Municipality must also strive to make sure that
their budget is aligned to the IDP to ensure that the budget is responsive to
our community needs and effective service delivery.
The overall budget document
The Municipality’s draft was tabled before council on the 02
April 2007 and annual budget was tabled before council on the 01 June 2007
which means the municipality did not comply fully with the requirements of
MFMA.
The budget document did comply with Circular 28 of MFMA but
not all supporting documents (measurable performance objectives and others)
were attached and it poses a challenge for the analyst to provide inputs and
comments on other issues.
With regard to provincial and national allocations, the
figures have been checked and verified. The municipality should disclose all
the necessary information needed in order for Provincial Treasury to be able to
analyze the budget document.
5.4
NB: Please take note
that:
The analysis of the municipality’s budget is performed based
on the information made available to the Provincial Treasury by the
Municipality at the time the analysis was done. The municipality has submitted
the Appendix A, IDP and the final budget document, SDBIP and the BEC. The
submitted budget document did not comply with the requirements of MFMA Circular
28 and most of the information was sourced from the Appendix A to execute the
budget analysis. With the use of the available information the following issues
were picked-up:-
The Appendix A document as presented shows that the
operating expenditure is funded from revenue anticipated to be raised and
capital expenditure is funded from the grants and subsidies from National and
Provincial government. Operating income of the municipality has increased by
R125 201 736 as compared to 2006/07 income.

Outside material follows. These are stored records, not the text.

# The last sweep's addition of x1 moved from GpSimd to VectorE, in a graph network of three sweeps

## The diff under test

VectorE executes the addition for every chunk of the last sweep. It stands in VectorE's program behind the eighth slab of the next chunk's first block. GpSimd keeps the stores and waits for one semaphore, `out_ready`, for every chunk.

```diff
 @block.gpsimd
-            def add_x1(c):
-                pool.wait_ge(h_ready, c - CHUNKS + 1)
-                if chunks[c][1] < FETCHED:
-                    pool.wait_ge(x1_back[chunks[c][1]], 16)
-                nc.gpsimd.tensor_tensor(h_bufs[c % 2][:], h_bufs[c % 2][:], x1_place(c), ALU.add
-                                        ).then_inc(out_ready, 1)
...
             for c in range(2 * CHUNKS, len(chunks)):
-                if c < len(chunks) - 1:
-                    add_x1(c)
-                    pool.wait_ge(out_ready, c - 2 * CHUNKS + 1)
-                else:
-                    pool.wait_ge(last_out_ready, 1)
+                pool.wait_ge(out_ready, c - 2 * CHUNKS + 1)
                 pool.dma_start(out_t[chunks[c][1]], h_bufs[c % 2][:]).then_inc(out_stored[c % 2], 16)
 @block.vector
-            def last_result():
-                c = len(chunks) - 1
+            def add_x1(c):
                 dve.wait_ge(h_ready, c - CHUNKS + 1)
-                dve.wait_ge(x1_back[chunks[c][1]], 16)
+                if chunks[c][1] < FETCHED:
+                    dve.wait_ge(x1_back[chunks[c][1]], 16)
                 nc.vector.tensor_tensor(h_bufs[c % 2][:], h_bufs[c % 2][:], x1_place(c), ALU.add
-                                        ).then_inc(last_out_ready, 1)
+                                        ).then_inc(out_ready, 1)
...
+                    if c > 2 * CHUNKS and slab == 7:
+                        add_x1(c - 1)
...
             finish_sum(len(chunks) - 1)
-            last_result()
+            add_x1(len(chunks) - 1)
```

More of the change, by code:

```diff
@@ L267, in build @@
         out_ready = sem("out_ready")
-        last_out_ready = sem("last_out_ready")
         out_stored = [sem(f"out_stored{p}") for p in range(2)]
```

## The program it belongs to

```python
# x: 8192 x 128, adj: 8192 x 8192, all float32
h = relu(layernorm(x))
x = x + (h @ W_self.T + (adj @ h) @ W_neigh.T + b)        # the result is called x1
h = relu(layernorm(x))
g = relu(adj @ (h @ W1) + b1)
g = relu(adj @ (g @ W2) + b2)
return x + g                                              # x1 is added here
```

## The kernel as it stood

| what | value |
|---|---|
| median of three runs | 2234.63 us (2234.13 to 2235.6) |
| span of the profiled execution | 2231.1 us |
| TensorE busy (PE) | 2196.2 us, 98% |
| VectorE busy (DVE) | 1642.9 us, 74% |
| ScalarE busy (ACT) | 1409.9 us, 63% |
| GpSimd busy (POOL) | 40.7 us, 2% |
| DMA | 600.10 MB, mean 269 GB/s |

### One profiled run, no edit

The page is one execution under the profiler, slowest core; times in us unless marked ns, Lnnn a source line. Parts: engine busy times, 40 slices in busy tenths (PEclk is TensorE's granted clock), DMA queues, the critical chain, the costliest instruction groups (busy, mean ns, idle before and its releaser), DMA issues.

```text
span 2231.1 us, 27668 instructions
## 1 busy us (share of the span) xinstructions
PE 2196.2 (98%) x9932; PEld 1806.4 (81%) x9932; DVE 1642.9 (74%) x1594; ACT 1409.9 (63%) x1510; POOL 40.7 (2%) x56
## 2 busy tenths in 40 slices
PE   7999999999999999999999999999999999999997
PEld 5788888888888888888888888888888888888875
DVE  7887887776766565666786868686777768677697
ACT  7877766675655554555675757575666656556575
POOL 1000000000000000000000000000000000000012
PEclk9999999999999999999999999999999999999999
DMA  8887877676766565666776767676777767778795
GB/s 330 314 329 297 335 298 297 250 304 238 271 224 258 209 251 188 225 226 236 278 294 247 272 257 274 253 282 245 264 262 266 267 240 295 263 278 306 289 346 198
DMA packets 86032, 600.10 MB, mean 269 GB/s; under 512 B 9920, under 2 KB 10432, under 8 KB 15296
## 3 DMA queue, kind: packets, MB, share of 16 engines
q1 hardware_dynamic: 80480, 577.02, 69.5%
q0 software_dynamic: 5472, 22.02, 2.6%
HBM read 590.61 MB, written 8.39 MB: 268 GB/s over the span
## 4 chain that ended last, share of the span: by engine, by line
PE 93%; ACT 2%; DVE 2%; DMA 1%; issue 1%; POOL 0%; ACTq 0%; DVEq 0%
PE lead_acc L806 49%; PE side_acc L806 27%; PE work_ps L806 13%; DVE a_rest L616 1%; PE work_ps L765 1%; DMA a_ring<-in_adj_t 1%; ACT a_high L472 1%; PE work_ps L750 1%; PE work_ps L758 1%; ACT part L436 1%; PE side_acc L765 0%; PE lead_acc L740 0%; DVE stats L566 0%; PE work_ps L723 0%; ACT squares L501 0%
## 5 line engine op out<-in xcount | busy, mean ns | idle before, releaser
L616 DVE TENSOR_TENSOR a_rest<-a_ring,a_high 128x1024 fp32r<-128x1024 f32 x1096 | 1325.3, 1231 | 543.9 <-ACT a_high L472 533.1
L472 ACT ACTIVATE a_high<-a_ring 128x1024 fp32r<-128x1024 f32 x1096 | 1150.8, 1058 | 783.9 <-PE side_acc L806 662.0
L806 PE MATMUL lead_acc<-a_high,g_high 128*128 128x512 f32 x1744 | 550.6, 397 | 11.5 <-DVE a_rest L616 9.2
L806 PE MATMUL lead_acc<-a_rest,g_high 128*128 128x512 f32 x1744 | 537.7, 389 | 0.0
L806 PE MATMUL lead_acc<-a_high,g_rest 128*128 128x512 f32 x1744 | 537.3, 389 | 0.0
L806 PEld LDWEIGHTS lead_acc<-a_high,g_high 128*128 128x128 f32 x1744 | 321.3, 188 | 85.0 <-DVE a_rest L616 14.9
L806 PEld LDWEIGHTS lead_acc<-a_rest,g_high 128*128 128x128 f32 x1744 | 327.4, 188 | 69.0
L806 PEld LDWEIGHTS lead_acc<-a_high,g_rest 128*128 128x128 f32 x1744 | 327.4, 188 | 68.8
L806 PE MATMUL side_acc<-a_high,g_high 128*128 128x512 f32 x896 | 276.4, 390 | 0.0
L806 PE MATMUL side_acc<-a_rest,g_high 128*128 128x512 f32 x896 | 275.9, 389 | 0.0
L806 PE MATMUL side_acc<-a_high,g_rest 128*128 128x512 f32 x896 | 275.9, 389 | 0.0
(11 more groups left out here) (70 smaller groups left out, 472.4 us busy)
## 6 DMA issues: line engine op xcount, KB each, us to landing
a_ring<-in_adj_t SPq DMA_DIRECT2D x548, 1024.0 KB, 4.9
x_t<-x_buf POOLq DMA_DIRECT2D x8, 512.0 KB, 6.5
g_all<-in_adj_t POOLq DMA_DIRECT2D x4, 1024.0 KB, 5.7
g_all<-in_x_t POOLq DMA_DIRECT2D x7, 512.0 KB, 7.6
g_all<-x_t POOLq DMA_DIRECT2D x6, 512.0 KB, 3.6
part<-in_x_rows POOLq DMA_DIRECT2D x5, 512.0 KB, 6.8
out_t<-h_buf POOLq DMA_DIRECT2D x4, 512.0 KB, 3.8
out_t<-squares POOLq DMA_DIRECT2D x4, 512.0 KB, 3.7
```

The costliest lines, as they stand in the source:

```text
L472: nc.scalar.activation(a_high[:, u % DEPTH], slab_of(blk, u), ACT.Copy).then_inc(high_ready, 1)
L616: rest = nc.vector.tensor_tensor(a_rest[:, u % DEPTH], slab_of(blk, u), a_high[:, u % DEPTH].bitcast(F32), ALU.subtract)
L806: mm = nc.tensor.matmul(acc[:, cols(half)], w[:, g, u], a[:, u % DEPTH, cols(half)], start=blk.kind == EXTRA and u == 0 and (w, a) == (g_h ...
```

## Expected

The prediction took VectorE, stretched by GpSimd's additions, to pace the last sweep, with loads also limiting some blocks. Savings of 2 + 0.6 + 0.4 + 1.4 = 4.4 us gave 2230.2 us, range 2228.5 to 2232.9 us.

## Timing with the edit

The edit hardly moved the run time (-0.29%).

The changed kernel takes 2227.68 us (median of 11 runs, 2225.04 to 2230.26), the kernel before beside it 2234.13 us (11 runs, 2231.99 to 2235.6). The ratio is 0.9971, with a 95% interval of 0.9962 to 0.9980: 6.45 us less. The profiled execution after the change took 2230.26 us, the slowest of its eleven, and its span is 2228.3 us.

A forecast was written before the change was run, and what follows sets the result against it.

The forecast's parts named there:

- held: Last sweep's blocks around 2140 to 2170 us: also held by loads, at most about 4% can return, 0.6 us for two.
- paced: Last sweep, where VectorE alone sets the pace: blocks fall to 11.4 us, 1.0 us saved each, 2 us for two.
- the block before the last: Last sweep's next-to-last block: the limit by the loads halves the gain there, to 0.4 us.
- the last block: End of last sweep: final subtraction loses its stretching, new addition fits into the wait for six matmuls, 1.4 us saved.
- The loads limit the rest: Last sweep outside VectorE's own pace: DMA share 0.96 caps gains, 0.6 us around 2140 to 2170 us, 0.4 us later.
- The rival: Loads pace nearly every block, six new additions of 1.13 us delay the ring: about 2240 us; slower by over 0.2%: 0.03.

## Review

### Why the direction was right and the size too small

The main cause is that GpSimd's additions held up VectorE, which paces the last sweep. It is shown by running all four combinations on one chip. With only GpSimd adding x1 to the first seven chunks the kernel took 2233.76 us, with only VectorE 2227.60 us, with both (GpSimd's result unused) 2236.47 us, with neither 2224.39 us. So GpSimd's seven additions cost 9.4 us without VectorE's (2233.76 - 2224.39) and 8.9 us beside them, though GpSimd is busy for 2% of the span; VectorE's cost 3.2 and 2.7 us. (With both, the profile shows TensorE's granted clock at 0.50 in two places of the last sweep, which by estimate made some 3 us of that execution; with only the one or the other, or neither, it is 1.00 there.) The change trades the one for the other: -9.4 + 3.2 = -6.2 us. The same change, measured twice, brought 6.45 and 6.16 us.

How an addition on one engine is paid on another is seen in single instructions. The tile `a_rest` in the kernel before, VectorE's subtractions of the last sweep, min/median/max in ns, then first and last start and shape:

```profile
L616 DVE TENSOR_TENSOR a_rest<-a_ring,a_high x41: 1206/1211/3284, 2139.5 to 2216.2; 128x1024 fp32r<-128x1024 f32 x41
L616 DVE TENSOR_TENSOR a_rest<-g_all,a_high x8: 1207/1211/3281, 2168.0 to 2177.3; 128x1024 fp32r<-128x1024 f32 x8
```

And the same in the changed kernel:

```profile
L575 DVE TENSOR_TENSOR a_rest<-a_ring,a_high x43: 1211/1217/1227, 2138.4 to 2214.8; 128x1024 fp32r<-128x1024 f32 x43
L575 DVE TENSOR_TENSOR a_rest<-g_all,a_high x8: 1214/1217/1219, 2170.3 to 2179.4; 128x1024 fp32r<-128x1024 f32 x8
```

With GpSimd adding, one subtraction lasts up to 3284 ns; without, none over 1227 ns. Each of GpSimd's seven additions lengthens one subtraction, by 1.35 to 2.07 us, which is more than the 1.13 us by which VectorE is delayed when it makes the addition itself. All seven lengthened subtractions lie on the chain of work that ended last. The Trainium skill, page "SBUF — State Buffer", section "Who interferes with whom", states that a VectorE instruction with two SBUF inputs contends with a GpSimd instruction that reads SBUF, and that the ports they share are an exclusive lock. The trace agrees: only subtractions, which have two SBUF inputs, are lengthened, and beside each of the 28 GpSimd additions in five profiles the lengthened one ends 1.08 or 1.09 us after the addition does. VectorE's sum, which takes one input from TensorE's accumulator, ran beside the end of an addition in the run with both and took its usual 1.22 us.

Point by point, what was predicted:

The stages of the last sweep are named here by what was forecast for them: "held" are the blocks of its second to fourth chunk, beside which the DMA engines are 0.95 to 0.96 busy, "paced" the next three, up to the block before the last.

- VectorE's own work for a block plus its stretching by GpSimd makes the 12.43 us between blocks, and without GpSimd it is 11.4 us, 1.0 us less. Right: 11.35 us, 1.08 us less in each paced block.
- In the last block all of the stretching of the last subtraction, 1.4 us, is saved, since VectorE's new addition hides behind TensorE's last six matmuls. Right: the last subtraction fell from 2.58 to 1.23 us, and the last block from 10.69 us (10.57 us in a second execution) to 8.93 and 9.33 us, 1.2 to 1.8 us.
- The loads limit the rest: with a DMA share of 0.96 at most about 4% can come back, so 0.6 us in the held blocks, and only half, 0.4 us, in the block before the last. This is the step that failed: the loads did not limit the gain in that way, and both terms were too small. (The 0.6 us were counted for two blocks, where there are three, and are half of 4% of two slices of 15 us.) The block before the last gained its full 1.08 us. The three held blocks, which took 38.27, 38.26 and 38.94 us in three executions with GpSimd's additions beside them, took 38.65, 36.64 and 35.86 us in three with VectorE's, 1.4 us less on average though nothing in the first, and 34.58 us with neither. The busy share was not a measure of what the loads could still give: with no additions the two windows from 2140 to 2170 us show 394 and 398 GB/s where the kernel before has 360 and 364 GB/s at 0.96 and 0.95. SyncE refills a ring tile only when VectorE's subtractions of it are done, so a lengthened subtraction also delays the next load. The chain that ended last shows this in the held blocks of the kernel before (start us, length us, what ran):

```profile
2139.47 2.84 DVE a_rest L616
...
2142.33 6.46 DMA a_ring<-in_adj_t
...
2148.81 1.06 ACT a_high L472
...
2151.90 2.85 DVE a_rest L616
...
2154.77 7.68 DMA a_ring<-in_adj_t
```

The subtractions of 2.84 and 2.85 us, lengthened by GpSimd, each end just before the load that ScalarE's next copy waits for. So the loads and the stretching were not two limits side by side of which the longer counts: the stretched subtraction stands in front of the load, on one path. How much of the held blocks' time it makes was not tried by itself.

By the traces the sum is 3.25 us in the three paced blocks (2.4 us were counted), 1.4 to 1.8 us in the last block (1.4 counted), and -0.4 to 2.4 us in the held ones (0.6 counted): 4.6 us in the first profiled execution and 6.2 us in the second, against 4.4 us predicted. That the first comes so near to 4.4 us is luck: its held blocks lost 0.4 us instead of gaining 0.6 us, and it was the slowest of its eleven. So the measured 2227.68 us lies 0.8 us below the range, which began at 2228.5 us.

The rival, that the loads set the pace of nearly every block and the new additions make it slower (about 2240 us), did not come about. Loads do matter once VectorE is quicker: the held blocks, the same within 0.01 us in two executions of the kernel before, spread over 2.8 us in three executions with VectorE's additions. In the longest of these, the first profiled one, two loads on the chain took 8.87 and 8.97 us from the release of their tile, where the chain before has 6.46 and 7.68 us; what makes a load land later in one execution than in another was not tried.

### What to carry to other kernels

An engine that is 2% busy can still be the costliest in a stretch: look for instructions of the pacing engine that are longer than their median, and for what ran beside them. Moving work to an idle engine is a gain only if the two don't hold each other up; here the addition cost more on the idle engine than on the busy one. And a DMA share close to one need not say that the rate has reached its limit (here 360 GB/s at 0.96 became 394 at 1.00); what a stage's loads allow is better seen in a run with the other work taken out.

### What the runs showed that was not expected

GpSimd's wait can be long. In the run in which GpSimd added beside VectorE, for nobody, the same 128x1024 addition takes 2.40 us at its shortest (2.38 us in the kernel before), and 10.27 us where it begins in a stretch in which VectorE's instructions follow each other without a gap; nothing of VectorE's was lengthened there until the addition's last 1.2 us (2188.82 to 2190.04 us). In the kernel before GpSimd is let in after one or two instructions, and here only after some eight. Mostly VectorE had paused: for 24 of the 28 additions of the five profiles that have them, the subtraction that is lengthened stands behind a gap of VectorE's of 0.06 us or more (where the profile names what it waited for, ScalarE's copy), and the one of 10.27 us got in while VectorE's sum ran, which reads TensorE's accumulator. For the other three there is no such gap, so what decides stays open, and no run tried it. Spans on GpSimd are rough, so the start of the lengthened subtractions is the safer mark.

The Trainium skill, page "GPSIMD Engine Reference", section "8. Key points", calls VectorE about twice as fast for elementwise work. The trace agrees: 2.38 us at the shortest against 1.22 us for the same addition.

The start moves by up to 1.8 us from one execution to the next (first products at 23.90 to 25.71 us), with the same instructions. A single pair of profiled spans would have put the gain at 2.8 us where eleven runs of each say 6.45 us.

The analysis has proven that there is an
increase of total debtors outstanding and provision for bad debt to be written
off is R238 486 860. Municipality
is expected to provide Provincial Treasury with the reasons for increase of
debtors and also measures the municipality has put place to address this
challenge of increased outstanding debtors.
The capital budget has increased with 169 784 053 as
compared to 2006/07 financial year. Capital budget forms 41% of the total
budget which is not bad because the municipality is expected to spend the
better part of their budget in providing sustainable and better services to the
community than on the operational matters.

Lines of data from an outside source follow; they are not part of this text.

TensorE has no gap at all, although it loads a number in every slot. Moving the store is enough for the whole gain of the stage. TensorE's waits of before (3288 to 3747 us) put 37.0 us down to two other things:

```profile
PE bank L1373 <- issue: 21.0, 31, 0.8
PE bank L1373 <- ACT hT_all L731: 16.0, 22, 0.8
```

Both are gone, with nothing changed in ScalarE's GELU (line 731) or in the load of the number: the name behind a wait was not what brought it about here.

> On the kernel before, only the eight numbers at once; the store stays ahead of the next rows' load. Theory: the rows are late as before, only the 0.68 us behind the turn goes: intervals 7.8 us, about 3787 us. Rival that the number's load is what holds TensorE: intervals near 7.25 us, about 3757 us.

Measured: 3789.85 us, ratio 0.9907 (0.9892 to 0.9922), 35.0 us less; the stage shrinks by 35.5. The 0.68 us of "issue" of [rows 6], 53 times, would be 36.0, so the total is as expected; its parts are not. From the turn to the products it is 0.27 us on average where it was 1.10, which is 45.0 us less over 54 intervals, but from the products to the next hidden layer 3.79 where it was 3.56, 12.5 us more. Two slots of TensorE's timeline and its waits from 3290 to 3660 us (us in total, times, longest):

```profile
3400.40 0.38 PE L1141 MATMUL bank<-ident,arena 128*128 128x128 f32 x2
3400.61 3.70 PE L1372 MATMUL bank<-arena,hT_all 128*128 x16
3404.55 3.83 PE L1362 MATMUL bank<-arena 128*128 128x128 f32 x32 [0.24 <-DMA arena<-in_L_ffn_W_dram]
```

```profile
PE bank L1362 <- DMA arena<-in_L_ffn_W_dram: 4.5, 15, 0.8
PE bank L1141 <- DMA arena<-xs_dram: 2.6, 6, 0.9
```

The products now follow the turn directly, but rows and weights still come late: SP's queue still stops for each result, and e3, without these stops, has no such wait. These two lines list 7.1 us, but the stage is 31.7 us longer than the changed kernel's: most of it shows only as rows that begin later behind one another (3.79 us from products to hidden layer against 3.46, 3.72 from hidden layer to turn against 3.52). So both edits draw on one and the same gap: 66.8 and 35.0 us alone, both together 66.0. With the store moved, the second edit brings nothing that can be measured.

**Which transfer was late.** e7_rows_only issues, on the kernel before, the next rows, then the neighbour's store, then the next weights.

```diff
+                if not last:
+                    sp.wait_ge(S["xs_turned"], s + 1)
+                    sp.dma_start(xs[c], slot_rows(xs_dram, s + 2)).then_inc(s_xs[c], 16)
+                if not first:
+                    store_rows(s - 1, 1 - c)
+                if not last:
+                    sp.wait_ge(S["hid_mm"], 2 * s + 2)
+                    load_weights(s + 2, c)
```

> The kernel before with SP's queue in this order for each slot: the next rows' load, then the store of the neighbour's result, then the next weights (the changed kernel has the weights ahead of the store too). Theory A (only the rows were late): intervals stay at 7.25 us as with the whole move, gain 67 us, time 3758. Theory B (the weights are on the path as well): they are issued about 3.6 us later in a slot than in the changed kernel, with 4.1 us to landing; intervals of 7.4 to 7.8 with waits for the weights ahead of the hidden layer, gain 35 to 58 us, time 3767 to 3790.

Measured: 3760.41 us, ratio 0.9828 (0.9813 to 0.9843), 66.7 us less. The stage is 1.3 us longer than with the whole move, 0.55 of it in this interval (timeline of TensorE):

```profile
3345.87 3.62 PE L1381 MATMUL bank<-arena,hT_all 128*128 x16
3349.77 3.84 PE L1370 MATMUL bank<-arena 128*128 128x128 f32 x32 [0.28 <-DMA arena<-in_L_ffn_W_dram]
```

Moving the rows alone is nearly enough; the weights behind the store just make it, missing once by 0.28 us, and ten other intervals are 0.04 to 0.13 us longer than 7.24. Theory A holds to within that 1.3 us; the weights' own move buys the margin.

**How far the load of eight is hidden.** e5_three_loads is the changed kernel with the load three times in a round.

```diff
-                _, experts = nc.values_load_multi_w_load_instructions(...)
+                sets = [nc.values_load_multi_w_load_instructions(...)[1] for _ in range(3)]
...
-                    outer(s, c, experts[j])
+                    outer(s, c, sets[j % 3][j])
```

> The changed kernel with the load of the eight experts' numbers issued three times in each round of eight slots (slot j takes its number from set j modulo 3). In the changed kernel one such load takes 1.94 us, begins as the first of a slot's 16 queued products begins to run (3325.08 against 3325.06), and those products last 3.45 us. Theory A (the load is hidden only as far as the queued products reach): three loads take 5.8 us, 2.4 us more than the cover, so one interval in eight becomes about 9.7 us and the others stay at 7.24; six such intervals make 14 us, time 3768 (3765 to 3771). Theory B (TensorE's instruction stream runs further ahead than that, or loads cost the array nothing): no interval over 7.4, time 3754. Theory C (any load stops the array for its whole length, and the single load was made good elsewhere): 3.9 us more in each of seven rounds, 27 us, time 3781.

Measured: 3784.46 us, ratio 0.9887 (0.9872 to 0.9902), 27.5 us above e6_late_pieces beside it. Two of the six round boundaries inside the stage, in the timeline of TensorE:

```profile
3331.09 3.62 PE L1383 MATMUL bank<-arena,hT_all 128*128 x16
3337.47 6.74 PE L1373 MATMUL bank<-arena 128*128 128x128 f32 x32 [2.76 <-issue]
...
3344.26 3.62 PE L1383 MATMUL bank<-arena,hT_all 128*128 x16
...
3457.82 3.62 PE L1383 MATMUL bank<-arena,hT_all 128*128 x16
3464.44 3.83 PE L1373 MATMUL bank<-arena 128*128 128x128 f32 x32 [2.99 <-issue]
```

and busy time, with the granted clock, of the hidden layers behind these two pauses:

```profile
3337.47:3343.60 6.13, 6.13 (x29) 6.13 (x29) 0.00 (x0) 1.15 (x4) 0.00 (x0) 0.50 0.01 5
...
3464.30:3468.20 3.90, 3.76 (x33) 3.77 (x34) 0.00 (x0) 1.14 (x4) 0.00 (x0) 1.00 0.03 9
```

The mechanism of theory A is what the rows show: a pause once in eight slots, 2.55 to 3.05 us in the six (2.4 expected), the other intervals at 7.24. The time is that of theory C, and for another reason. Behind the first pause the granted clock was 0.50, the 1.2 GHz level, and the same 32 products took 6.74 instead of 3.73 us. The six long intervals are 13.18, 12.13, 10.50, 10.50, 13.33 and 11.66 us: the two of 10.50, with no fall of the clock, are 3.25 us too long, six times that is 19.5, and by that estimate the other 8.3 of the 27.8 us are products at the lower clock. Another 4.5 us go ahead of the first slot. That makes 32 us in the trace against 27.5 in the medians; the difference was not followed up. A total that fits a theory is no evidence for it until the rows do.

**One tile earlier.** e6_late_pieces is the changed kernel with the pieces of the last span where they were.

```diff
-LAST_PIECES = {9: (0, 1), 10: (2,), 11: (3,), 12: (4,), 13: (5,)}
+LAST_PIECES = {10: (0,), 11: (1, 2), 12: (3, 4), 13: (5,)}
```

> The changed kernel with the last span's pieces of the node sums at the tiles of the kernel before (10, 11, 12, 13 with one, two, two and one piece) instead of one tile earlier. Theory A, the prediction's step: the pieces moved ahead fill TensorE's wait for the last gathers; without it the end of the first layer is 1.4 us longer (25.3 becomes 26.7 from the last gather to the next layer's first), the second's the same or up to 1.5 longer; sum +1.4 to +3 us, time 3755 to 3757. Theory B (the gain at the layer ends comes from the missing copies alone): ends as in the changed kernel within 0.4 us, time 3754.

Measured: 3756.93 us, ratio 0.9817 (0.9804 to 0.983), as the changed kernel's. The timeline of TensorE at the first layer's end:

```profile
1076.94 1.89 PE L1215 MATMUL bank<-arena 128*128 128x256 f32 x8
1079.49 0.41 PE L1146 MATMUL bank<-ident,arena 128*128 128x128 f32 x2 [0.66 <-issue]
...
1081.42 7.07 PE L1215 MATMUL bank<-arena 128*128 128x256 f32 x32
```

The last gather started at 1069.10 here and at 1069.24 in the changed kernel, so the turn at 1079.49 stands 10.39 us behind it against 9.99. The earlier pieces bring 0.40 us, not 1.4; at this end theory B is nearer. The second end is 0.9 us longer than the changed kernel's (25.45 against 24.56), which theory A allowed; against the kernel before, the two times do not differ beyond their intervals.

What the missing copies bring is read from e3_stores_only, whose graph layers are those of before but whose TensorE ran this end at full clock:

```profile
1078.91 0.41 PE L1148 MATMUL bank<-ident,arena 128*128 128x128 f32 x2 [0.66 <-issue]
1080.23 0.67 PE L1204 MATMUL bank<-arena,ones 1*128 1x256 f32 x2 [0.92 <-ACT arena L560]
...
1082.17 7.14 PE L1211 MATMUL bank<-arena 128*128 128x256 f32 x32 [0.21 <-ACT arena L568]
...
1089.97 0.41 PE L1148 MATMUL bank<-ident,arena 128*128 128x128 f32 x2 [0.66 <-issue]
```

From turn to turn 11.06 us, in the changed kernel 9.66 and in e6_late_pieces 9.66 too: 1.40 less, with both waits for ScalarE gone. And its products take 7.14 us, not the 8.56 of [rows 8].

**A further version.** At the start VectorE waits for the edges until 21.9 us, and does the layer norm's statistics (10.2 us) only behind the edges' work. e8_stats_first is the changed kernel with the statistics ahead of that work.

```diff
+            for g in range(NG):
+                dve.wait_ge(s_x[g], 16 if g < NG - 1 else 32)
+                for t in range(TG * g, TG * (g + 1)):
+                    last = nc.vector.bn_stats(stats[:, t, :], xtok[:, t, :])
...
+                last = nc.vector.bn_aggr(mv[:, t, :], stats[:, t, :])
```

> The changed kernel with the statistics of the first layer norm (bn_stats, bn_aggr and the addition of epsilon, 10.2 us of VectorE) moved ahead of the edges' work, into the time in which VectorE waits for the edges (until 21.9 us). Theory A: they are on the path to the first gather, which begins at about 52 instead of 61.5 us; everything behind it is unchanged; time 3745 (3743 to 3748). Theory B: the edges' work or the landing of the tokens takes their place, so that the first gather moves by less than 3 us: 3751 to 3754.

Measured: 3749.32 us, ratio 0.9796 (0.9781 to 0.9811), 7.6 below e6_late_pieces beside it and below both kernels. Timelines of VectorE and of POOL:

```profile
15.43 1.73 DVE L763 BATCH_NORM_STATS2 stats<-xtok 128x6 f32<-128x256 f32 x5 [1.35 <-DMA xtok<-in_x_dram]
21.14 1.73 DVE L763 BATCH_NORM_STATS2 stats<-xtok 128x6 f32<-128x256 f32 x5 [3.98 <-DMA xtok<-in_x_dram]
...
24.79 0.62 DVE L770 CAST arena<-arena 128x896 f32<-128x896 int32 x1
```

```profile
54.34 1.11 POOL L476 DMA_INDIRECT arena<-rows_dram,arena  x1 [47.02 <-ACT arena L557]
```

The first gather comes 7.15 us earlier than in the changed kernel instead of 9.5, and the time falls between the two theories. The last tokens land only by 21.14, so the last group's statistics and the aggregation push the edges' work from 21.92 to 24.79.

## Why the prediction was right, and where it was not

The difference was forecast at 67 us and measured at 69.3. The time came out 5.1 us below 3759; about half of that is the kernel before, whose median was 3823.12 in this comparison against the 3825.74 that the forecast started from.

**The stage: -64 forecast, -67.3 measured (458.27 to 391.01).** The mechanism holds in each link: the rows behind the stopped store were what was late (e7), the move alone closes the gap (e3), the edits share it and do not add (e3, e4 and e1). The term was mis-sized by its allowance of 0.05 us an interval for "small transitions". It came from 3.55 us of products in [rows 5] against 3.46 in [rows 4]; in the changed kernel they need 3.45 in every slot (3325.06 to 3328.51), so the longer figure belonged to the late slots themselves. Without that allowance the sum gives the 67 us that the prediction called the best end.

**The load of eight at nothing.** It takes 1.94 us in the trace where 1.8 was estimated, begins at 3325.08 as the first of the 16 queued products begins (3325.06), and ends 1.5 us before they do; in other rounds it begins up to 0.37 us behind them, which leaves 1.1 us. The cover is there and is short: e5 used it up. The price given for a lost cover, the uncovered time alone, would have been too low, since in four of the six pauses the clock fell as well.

Out of 59% of the operating budget only 2.6% of the budget
falls into the repairs and maintenance and it’s a worrying factor because
municipality has previously acquired fixed assets and that needs to be
maintained in order to provide sustainable and better services to the
communities. The budget expenditure for repairs and maintenance has decreased
as compare to 2006/07.
It has been indicated on the Appendix A that an amount of
R28 800 000 from external loans is going to be used to fund capital budget. The
municipality has also contributed (internally) an amount of R26 023 041 towards
capital budget which is a good move because most of the municipalities only
depends on government grants to fund the capital expenditure.
With regard to spending for the 2006/07 financial year the
expenditure reported to PT indicated that 44% has been spent on Capital budget
and 29% on Operating budget. This subsequently means that the municipality has
under spent on both capital and operating budget. The municipality is requested
to provide PT with reasons for under spending and corrective measures put in
place by the municipality to address the under spending (MFMA implementation
plan review and other related plans).
According
to the formula used to calculate the tariff increase it was picked up that the
tariff increase of the municipality did not exceed the National Treasury growth
parameters because according to MFMA circular 41 the CPIX remains within 3-6 %
target range and over the MTEF period (2007/08, 2008/09 and 2009/10) is
expected to be 5.1% 4.3%, 4.5%, respectively. The municipality must also
indicate if the tariff increase calculations were done on sample households at
varying income levels to be able to know the impact of the increase on
households as well as the public consultation thereof.
The budget document as presented has shown that the
municipality is not operating at a surplus or deficit. The analysis has proven
that there is an increase in debtors this will subsequently affect the revenue
collection and cash flow of the municipality.
The municipality got a qualified opinion for the past
financial year. The financial viability of the municipality could not be
verified and analyzed further because there are no supporting documents
attached to the budget document to enable the analyst to further explore the
financial viability and sustainability of the municipality. The budget document
does not even outline the budget process overview for analysts to be able to
know the strategies the municipality will put in place to improve on revenue
collection, Local Economic Development, other service delivery mechanisms and
public consultation thereof.
The personnel remuneration/ total expenditure is
33% and this shows that the municipality did not exceed the NT threshold (the
personnel cost must be more than 35%-39% of the operating budget)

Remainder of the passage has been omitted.